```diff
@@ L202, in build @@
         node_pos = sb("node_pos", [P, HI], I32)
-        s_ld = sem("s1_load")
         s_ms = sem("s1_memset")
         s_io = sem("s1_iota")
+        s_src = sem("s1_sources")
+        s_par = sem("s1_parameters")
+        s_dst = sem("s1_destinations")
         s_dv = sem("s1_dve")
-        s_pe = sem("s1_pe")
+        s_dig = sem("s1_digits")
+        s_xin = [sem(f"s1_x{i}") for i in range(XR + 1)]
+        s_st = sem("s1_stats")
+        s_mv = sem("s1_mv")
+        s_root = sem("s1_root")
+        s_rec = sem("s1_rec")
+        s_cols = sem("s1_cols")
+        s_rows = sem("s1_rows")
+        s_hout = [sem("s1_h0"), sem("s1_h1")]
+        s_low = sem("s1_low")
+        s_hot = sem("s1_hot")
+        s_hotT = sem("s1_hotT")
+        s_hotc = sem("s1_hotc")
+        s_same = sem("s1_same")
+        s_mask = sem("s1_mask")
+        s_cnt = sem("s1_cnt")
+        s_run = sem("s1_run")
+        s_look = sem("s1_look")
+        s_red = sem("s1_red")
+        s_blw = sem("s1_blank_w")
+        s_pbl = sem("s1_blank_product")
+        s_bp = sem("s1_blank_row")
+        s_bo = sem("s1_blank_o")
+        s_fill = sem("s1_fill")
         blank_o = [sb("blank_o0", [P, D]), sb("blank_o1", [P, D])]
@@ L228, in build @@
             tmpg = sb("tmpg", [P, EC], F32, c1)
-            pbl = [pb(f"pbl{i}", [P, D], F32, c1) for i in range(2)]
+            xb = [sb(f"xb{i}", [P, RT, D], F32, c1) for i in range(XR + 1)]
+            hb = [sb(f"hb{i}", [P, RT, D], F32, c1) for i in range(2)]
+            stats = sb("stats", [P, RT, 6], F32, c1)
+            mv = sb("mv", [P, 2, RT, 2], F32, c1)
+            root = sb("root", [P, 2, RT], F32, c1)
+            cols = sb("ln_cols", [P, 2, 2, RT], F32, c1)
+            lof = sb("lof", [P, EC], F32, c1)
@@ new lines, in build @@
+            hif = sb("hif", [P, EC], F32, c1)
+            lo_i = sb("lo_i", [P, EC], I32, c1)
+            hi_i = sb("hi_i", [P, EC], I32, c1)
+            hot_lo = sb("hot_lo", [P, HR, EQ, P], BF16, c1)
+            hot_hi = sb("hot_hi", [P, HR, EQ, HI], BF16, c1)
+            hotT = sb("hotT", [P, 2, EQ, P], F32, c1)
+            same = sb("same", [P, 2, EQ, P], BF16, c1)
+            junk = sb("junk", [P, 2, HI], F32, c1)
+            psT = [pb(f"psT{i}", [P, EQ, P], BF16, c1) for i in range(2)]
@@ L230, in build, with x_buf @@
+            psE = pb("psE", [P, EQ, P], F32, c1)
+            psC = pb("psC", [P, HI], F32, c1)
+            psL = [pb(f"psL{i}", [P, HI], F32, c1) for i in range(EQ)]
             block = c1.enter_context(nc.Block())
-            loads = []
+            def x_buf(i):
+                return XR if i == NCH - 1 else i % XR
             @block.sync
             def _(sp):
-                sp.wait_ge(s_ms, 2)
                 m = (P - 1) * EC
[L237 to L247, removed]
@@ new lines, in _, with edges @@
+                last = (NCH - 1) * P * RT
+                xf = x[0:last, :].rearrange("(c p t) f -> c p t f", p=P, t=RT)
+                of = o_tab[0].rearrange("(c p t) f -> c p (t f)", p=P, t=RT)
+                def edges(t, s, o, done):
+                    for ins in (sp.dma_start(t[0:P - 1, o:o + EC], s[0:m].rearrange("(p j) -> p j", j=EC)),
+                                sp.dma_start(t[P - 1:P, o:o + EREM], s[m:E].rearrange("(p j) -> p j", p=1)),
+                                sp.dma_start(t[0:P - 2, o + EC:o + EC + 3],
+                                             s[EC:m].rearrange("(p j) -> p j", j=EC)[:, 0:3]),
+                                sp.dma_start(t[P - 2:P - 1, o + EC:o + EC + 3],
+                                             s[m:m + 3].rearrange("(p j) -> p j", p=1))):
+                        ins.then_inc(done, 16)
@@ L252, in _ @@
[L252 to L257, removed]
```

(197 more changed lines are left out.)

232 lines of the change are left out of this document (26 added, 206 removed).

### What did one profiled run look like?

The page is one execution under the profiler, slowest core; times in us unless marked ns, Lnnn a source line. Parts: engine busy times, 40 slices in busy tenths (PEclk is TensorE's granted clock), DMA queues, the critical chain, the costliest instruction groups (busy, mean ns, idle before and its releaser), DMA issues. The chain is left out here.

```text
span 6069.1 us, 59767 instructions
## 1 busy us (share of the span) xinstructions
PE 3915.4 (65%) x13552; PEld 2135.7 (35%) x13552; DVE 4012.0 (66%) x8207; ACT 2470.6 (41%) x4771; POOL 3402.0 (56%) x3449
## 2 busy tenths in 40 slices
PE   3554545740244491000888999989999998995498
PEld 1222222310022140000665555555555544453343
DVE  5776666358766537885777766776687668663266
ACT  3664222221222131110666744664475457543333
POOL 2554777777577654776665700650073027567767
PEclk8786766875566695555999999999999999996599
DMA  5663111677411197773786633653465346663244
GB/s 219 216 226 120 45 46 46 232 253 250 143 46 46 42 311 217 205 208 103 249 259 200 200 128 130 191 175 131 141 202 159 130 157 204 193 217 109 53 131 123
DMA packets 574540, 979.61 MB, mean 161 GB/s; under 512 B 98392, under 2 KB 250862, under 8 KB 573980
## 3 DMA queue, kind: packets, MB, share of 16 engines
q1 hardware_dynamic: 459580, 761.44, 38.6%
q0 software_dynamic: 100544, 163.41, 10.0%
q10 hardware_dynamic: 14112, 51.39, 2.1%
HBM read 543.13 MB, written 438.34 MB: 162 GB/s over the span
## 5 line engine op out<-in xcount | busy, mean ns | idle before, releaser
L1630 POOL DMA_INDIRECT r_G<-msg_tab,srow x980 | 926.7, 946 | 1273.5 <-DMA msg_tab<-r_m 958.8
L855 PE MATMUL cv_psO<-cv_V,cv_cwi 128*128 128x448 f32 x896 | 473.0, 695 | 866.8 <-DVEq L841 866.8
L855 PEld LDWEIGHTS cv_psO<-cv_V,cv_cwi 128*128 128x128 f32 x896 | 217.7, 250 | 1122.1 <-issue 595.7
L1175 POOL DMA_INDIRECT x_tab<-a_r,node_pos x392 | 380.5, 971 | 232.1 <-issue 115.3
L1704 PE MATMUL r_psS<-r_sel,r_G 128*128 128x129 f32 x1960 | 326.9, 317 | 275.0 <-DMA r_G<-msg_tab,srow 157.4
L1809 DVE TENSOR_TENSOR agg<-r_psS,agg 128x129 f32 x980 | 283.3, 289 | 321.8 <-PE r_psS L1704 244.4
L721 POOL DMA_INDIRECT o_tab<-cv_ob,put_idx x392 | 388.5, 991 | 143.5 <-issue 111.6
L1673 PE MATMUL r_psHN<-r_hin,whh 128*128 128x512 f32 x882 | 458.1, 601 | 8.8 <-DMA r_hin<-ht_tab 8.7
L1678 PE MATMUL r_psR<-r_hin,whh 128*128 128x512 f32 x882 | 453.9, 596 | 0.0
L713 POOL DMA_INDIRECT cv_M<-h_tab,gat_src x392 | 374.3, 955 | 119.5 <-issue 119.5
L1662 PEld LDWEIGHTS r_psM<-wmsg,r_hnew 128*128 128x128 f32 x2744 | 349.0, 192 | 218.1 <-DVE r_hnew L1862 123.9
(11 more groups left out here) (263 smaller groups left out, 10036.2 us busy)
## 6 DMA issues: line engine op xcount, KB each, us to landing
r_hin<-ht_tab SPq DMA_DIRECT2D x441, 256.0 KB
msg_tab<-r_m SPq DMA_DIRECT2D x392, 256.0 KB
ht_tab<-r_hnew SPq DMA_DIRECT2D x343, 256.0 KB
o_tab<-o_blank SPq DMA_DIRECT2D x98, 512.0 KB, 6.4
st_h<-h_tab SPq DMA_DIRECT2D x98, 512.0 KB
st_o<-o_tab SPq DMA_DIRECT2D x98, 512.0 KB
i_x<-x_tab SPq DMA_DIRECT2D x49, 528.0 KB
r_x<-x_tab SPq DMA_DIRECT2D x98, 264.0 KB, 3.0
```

## Assigned task
Show every line in the records above that contains the word "slices".

## Output for this task
The page is one execution under the profiler, slowest core; times in us unless marked ns, Lnnn a source line. Parts: engine busy times, 40 slices in busy tenths (PEclk is TensorE's granted clock), DMA queues, the critical chain, the costliest instruction groups (busy, mean ns, idle before and its releaser), DMA issues. The chain is left out here.
## 2 busy tenths in 40 slices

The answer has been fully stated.